Ed Crooks Will the Kerry-Boxer bill pass in time for Copenhagen?

The details of the Kerry-Boxer bill published today - the Clean Energy Jobs and American Power Act – are important, of course. Senator John Kerry’s website has a wealth of explanatory material, including a useful summary and the full text of the 821-page bill. The central features, as expected, are a 20 per cent carbon dioxide emissions cut by 2020, and a cap and trade scheme for emissions, rebadged as a “pollution reduction and investment” programme.

Arguably even more important, though, is the bill’s timing.
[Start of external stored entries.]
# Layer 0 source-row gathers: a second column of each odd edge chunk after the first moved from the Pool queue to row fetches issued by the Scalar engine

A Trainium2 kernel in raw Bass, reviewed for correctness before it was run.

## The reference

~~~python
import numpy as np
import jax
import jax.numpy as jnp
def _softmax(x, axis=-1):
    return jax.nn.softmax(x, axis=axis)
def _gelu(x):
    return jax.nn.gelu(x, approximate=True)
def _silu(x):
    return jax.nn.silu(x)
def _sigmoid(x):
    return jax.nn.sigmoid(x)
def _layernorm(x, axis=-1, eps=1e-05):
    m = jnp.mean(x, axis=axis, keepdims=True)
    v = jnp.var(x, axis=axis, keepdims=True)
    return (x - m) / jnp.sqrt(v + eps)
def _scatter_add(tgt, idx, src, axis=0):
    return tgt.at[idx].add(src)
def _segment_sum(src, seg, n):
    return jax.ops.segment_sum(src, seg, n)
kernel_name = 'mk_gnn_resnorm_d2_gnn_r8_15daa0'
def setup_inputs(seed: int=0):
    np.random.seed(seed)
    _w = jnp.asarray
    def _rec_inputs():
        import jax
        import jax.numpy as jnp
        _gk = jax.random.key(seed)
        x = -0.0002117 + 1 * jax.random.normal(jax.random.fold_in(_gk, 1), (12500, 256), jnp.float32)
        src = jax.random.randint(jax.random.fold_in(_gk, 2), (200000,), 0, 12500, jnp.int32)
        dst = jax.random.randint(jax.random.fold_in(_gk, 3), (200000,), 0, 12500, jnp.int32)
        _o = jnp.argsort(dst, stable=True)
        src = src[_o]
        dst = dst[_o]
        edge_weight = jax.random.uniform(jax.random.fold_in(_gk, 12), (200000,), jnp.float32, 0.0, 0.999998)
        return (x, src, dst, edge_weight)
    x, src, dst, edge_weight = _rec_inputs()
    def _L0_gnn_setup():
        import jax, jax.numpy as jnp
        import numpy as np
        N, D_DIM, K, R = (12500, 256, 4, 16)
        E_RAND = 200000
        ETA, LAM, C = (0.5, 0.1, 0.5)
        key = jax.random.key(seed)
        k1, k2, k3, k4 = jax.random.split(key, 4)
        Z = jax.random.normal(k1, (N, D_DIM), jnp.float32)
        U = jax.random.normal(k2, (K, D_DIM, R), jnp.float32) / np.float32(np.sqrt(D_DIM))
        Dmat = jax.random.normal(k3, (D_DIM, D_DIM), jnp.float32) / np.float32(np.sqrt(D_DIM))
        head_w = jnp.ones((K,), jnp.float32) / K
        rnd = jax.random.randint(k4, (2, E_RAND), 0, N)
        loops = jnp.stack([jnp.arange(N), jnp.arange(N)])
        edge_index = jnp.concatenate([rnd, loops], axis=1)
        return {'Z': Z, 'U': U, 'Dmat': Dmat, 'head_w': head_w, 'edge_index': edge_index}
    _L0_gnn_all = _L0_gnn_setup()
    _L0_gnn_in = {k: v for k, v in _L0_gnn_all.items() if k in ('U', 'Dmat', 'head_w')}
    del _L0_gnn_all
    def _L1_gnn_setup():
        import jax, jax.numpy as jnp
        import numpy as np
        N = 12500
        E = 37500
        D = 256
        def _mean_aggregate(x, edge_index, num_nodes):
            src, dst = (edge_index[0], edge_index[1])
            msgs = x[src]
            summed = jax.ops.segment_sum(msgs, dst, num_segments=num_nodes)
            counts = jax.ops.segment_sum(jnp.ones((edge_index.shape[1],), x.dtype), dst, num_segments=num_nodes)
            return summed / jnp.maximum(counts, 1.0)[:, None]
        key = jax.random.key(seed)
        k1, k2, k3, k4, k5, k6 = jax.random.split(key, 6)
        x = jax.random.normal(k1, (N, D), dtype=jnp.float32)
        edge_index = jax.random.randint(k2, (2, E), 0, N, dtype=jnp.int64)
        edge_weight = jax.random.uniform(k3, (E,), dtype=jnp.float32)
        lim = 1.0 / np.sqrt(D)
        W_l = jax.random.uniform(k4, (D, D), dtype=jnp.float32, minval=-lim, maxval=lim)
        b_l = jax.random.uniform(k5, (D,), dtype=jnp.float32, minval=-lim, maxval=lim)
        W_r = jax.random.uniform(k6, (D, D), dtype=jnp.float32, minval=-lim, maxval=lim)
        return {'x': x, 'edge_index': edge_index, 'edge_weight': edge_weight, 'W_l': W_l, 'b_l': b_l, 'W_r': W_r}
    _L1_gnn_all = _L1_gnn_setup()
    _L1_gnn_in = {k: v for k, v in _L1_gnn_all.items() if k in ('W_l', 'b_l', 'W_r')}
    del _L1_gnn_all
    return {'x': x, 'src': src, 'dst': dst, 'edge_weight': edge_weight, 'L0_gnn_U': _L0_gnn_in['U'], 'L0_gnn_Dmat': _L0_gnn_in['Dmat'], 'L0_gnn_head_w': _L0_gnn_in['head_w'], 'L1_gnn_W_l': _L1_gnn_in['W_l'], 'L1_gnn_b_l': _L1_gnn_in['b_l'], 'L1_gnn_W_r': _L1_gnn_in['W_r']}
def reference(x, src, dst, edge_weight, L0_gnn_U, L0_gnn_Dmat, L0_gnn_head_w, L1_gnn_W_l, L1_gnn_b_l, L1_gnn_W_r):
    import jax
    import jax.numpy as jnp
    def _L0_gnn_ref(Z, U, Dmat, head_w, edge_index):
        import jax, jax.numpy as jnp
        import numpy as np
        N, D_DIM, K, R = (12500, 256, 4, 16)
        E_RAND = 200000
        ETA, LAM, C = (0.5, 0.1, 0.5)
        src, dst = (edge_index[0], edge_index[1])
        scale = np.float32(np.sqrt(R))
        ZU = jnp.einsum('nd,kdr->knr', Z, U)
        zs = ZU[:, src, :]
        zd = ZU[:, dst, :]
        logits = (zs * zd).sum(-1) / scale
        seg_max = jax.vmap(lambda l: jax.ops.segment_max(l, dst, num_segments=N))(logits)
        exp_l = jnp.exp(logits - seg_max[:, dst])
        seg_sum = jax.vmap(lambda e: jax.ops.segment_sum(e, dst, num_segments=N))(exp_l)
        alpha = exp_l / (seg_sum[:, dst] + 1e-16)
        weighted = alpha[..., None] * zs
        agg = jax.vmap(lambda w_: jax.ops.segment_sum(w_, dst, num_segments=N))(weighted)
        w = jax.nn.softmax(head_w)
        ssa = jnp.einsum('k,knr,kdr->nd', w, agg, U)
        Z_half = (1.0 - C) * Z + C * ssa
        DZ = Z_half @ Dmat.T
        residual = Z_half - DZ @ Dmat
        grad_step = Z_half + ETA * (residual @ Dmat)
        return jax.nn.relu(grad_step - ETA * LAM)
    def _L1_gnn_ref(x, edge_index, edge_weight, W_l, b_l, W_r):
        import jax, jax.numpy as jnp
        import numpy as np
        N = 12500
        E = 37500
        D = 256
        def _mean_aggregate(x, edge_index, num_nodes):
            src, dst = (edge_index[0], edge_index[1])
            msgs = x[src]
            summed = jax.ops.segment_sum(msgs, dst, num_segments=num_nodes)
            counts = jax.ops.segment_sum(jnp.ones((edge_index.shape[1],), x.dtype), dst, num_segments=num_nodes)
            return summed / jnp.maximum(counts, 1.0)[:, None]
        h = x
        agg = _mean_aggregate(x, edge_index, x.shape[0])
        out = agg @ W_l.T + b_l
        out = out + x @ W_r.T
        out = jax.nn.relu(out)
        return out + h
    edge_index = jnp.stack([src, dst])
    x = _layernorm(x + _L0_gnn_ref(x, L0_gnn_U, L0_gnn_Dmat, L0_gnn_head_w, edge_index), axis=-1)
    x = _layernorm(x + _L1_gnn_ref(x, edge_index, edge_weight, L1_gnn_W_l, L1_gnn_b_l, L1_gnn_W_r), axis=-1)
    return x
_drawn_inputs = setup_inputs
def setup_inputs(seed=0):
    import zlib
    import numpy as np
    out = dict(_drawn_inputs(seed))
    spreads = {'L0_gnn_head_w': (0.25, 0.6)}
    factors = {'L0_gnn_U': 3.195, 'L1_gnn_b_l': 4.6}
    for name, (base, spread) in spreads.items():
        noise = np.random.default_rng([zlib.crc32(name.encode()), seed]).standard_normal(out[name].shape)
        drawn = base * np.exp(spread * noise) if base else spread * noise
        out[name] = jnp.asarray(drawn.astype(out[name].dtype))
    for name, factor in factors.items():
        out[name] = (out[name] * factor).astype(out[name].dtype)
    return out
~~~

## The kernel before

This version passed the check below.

If the Senate has passed, or come close to passing, a bill to cut carbon dioxide emissions by the time of the Copenhagen climate meeting in December – now just over two months away – the chances of success at that meeting will be greatly increased.

Passing the bill will clearly not be easy. President Obama, who backed the bill today, appeared to be preparing for failure last week, when he privately told other leaders at the G20 summit in Pittsburgh that the Copenhagen talks were not “make or break” for the fight to avert the threat of climate change.

It was Bill Clinton’s failure to take Congress with him that damned the Kyoto agreement to failure. If Barack Obama can go to Copenhagen with the realistic prospect that the US will agree to cut its emissions by 20 per cent from 2005 levels by 2020, and by 80 per cent by 2050, as the Kerry-Boxer bill demands, that will strengthen enormously his ability to make a deal. The more genuine the US commitment to emissions reductions, the better will be the chances of getting China, India and other important emerging economies to sign up to significant curbs on their emissions.

On that score, there were some encouraging signs today. Harry Reid, the Senate majority leader, was reported as agreeing with the suggestion that the Senate was on track to pass a climate bill before the Copenhagen talks. Nancy Pelosi, the House speaker, issued a statement saying she looked forward to “working with my Senate colleagues to deliver to the President a comprehensive clean energy and climate bill as soon as possible to ensure the success of the Copenhagen negotiations.”

Most Washington observers have been sceptical about the chances of climate and energy legislation passing before the end of the year, particularly because of the hard pounding over president Obama’s plans for healthcare reform. That is probably still the way the smart money would bet. The excitement generated by the bill’s launch, with its messages of support from leading advocates of the fight against climate change such as Michael Bloomberg and the CEOs of Duke Energy and Exelon, will soon fade. But even so, the chances of the US playing a serious role at Copenhagen, and hence the chances of a real agreement being reached, look a little brighter today.